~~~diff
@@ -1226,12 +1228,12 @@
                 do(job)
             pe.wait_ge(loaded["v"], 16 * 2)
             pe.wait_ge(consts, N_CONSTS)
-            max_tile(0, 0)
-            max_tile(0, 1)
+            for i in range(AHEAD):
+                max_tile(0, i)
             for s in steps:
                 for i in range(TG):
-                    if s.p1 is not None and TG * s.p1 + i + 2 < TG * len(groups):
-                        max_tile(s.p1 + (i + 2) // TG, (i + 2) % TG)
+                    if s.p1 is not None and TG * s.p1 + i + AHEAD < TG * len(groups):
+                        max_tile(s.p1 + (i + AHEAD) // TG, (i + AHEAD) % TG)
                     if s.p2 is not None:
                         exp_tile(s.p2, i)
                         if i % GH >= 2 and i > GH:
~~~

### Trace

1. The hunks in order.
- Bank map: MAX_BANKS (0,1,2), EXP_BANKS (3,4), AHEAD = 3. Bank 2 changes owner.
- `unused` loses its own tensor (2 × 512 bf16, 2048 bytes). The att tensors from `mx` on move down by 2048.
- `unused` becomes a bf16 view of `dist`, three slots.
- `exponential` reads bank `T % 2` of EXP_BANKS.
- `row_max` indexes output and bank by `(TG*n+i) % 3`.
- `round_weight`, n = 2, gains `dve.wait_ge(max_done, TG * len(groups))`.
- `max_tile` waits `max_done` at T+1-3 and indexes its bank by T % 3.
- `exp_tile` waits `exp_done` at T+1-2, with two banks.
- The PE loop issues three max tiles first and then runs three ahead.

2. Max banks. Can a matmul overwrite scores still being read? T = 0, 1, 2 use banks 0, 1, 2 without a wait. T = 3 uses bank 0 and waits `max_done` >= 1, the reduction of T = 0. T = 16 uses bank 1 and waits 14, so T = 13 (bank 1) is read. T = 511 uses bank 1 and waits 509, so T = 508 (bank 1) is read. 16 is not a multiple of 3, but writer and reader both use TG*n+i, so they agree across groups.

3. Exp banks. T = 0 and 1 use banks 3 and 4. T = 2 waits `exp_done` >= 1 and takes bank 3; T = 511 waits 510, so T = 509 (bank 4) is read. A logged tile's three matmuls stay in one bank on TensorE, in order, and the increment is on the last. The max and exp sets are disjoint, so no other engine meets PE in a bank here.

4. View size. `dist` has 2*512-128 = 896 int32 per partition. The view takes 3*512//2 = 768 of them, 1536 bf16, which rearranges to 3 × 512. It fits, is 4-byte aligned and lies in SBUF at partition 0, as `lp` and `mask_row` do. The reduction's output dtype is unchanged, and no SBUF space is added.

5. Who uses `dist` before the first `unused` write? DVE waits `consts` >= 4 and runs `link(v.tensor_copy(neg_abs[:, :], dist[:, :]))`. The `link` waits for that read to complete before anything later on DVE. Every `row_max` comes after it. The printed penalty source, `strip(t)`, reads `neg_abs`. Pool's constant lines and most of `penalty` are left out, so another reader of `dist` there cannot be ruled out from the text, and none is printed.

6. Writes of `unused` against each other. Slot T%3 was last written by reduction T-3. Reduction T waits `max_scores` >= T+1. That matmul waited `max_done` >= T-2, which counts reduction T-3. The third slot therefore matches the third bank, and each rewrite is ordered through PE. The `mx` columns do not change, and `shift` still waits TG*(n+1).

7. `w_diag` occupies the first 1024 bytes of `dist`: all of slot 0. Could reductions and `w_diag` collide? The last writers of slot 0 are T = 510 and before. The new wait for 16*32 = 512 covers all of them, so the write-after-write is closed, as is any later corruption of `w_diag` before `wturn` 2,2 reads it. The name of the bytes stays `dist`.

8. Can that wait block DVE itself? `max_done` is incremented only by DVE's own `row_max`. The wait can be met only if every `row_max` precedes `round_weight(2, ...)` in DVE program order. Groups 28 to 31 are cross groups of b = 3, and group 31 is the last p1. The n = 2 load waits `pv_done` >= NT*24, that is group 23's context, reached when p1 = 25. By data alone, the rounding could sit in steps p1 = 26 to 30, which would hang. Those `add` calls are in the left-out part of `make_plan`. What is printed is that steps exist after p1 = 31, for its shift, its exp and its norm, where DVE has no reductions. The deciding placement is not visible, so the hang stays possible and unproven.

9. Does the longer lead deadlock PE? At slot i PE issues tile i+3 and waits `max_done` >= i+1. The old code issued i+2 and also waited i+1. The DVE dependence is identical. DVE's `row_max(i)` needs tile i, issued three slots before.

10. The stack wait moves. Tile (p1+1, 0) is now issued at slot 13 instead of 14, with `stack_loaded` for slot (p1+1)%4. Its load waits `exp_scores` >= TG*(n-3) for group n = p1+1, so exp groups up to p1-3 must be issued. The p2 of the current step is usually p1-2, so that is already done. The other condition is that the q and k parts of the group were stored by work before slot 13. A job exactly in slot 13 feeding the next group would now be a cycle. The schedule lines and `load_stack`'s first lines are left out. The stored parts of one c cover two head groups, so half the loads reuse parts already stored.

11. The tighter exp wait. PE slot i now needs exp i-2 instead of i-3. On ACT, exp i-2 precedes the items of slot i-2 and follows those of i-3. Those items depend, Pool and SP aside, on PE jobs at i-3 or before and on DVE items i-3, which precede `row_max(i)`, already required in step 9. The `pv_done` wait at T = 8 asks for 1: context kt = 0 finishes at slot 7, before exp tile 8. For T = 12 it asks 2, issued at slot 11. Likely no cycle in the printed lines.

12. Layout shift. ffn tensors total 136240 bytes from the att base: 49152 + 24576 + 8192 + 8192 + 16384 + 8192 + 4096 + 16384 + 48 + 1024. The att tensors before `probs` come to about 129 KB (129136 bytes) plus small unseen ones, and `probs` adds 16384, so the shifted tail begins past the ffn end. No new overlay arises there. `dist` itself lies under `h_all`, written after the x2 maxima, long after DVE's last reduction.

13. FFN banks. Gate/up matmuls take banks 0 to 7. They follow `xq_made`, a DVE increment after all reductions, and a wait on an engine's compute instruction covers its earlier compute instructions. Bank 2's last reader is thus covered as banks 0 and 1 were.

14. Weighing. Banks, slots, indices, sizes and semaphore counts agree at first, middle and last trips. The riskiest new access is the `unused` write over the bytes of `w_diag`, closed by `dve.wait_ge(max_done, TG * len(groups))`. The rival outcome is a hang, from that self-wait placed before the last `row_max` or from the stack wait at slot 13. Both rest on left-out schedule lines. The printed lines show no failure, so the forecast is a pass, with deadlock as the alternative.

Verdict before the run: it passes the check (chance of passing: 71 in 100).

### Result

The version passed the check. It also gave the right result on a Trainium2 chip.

◆ ◆ ◆ ◆ ◆

▶ _Your assignment_
Your response must consist of all the records, retyped exactly.

▶ _Exercise output_
~~~diff
@@ -1226,12 +1228,12 @@
                 do(job)
             pe.wait_ge(loaded["v"], 16 * 2)
             pe.wait_ge(consts, N_CONSTS)
-            max_tile(0, 0)
-            max_tile(0, 1)
+            for i in range(AHEAD):
+                max_tile(0, i)
             for s in steps:
                 for i in range(TG):
-                    if s.p1 is not None and TG * s.p1 + i + 2 < TG * len(groups):
-                        max_tile(s.p1 + (i + 2) // TG, (i + 2) % TG)
+                    if s.p1 is not None and TG * s.p1 + i + AHEAD < TG * len(groups):
+                        max_tile(s.p1 + (i + AHEAD) // TG, (i + AHEAD) % TG)
                     if s.p2 is not None:
                         exp_tile(s.p2, i)
                         if i % GH >= 2 and i > GH:
~~~

### Trace

1. The hunks in order.
- Bank map: MAX_BANKS (0,1,2), EXP_BANKS (3,4), AHEAD = 3. Bank 2 changes owner.
- `unused` loses its own tensor (2 × 512 bf16, 2048 bytes). The att tensors from `mx` on move down by 2048.
- `unused` becomes a bf16 view of `dist`, three slots.
- `exponential` reads bank `T % 2` of EXP_BANKS.
- `row_max` indexes output and bank by `(TG*n+i) % 3`.
- `round_weight`, n = 2, gains `dve.wait_ge(max_done, TG * len(groups))`.
- `max_tile` waits `max_done` at T+1-3 and indexes its bank by T % 3.
- `exp_tile` waits `exp_done` at T+1-2, with two banks.
- The PE loop issues three max tiles first and then runs three ahead.

2. Max banks. Can a matmul overwrite scores still being read? T = 0, 1, 2 use banks 0, 1, 2 without a wait. T = 3 uses bank 0 and waits `max_done` >= 1, the reduction of T = 0. T = 16 uses bank 1 and waits 14, so T = 13 (bank 1) is read. T = 511 uses bank 1 and waits 509, so T = 508 (bank 1) is read. 16 is not a multiple of 3, but writer and reader both use TG*n+i, so they agree across groups.

3. Exp banks. T = 0 and 1 use banks 3 and 4. T = 2 waits `exp_done` >= 1 and takes bank 3; T = 511 waits 510, so T = 509 (bank 4) is read. A logged tile's three matmuls stay in one bank on TensorE, in order, and the increment is on the last. The max and exp sets are disjoint, so no other engine meets PE in a bank here.

4. View size. `dist` has 2*512-128 = 896 int32 per partition. The view takes 3*512//2 = 768 of them, 1536 bf16, which rearranges to 3 × 512. It fits, is 4-byte aligned and lies in SBUF at partition 0, as `lp` and `mask_row` do. The reduction's output dtype is unchanged, and no SBUF space is added.

5. Who uses `dist` before the first `unused` write? DVE waits `consts` >= 4 and runs `link(v.tensor_copy(neg_abs[:, :], dist[:, :]))`. The `link` waits for that read to complete before anything later on DVE. Every `row_max` comes after it. The printed penalty source, `strip(t)`, reads `neg_abs`. Pool's constant lines and most of `penalty` are left out, so another reader of `dist` there cannot be ruled out from the text, and none is printed.

6. Writes of `unused` against each other. Slot T%3 was last written by reduction T-3. Reduction T waits `max_scores` >= T+1. That matmul waited `max_done` >= T-2, which counts reduction T-3. The third slot therefore matches the third bank, and each rewrite is ordered through PE. The `mx` columns do not change, and `shift` still waits TG*(n+1).

7. `w_diag` occupies the first 1024 bytes of `dist`: all of slot 0. Could reductions and `w_diag` collide? The last writers of slot 0 are T = 510 and before. The new wait for 16*32 = 512 covers all of them, so the write-after-write is closed, as is any later corruption of `w_diag` before `wturn` 2,2 reads it. The name of the bytes stays `dist`.

8. Can that wait block DVE itself? `max_done` is incremented only by DVE's own `row_max`. The wait can be met only if every `row_max` precedes `round_weight(2, ...)` in DVE program order. Groups 28 to 31 are cross groups of b = 3, and group 31 is the last p1. The n = 2 load waits `pv_done` >= NT*24, that is group 23's context, reached when p1 = 25. By data alone, the rounding could sit in steps p1 = 26 to 30, which would hang. Those `add` calls are in the left-out part of `make_plan`. What is printed is that steps exist after p1 = 31, for its shift, its exp and its norm, where DVE has no reductions. The deciding placement is not visible, so the hang stays possible and unproven.

9. Does the longer lead deadlock PE? At slot i PE issues tile i+3 and waits `max_done` >= i+1. The old code issued i+2 and also waited i+1. The DVE dependence is identical. DVE's `row_max(i)` needs tile i, issued three slots before.

10. The stack wait moves. Tile (p1+1, 0) is now issued at slot 13 instead of 14, with `stack_loaded` for slot (p1+1)%4. Its load waits `exp_scores` >= TG*(n-3) for group n = p1+1, so exp groups up to p1-3 must be issued. The p2 of the current step is usually p1-2, so that is already done. The other condition is that the q and k parts of the group were stored by work before slot 13. A job exactly in slot 13 feeding the next group would now be a cycle. The schedule lines and `load_stack`'s first lines are left out. The stored parts of one c cover two head groups, so half the loads reuse parts already stored.

11. The tighter exp wait. PE slot i now needs exp i-2 instead of i-3. On ACT, exp i-2 precedes the items of slot i-2 and follows those of i-3. Those items depend, Pool and SP aside, on PE jobs at i-3 or before and on DVE items i-3, which precede `row_max(i)`, already required in step 9. The `pv_done` wait at T = 8 asks for 1: context kt = 0 finishes at slot 7, before exp tile 8. For T = 12 it asks 2, issued at slot 11. Likely no cycle in the printed lines.

12. Layout shift. ffn tensors total 136240 bytes from the att base: 49152 + 24576 + 8192 + 8192 + 16384 + 8192 + 4096 + 16384 + 48 + 1024. The att tensors before `probs` come to about 129 KB (129136 bytes) plus small unseen ones, and `probs` adds 16384, so the shifted tail begins past the ffn end. No new overlay arises there. `dist` itself lies under `h_all`, written after the x2 maxima, long after DVE's last reduction.

13. FFN banks. Gate/up matmuls take banks 0 to 7. They follow `xq_made`, a DVE increment after all reductions, and a wait on an engine's compute instruction covers its earlier compute instructions. Bank 2's last reader is thus covered as banks 0 and 1 were.

14. Weighing. Banks, slots, indices, sizes and semaphore counts agree at first, middle and last trips. The riskiest new access is the `unused` write over the bytes of `w_diag`, closed by `dve.wait_ge(max_done, TG * len(groups))`. The rival outcome is a hang, from that self-wait placed before the last `row_max` or from the stack wait at slot 13. Both rest on left-out schedule lines. The printed lines show no failure, so the forecast is a pass, with deadlock as the alternative.

Verdict before the run: it passes the check (chance of passing: 71 in 100).

### Result

The version passed the check. It also gave the right result on a Trainium2 chip.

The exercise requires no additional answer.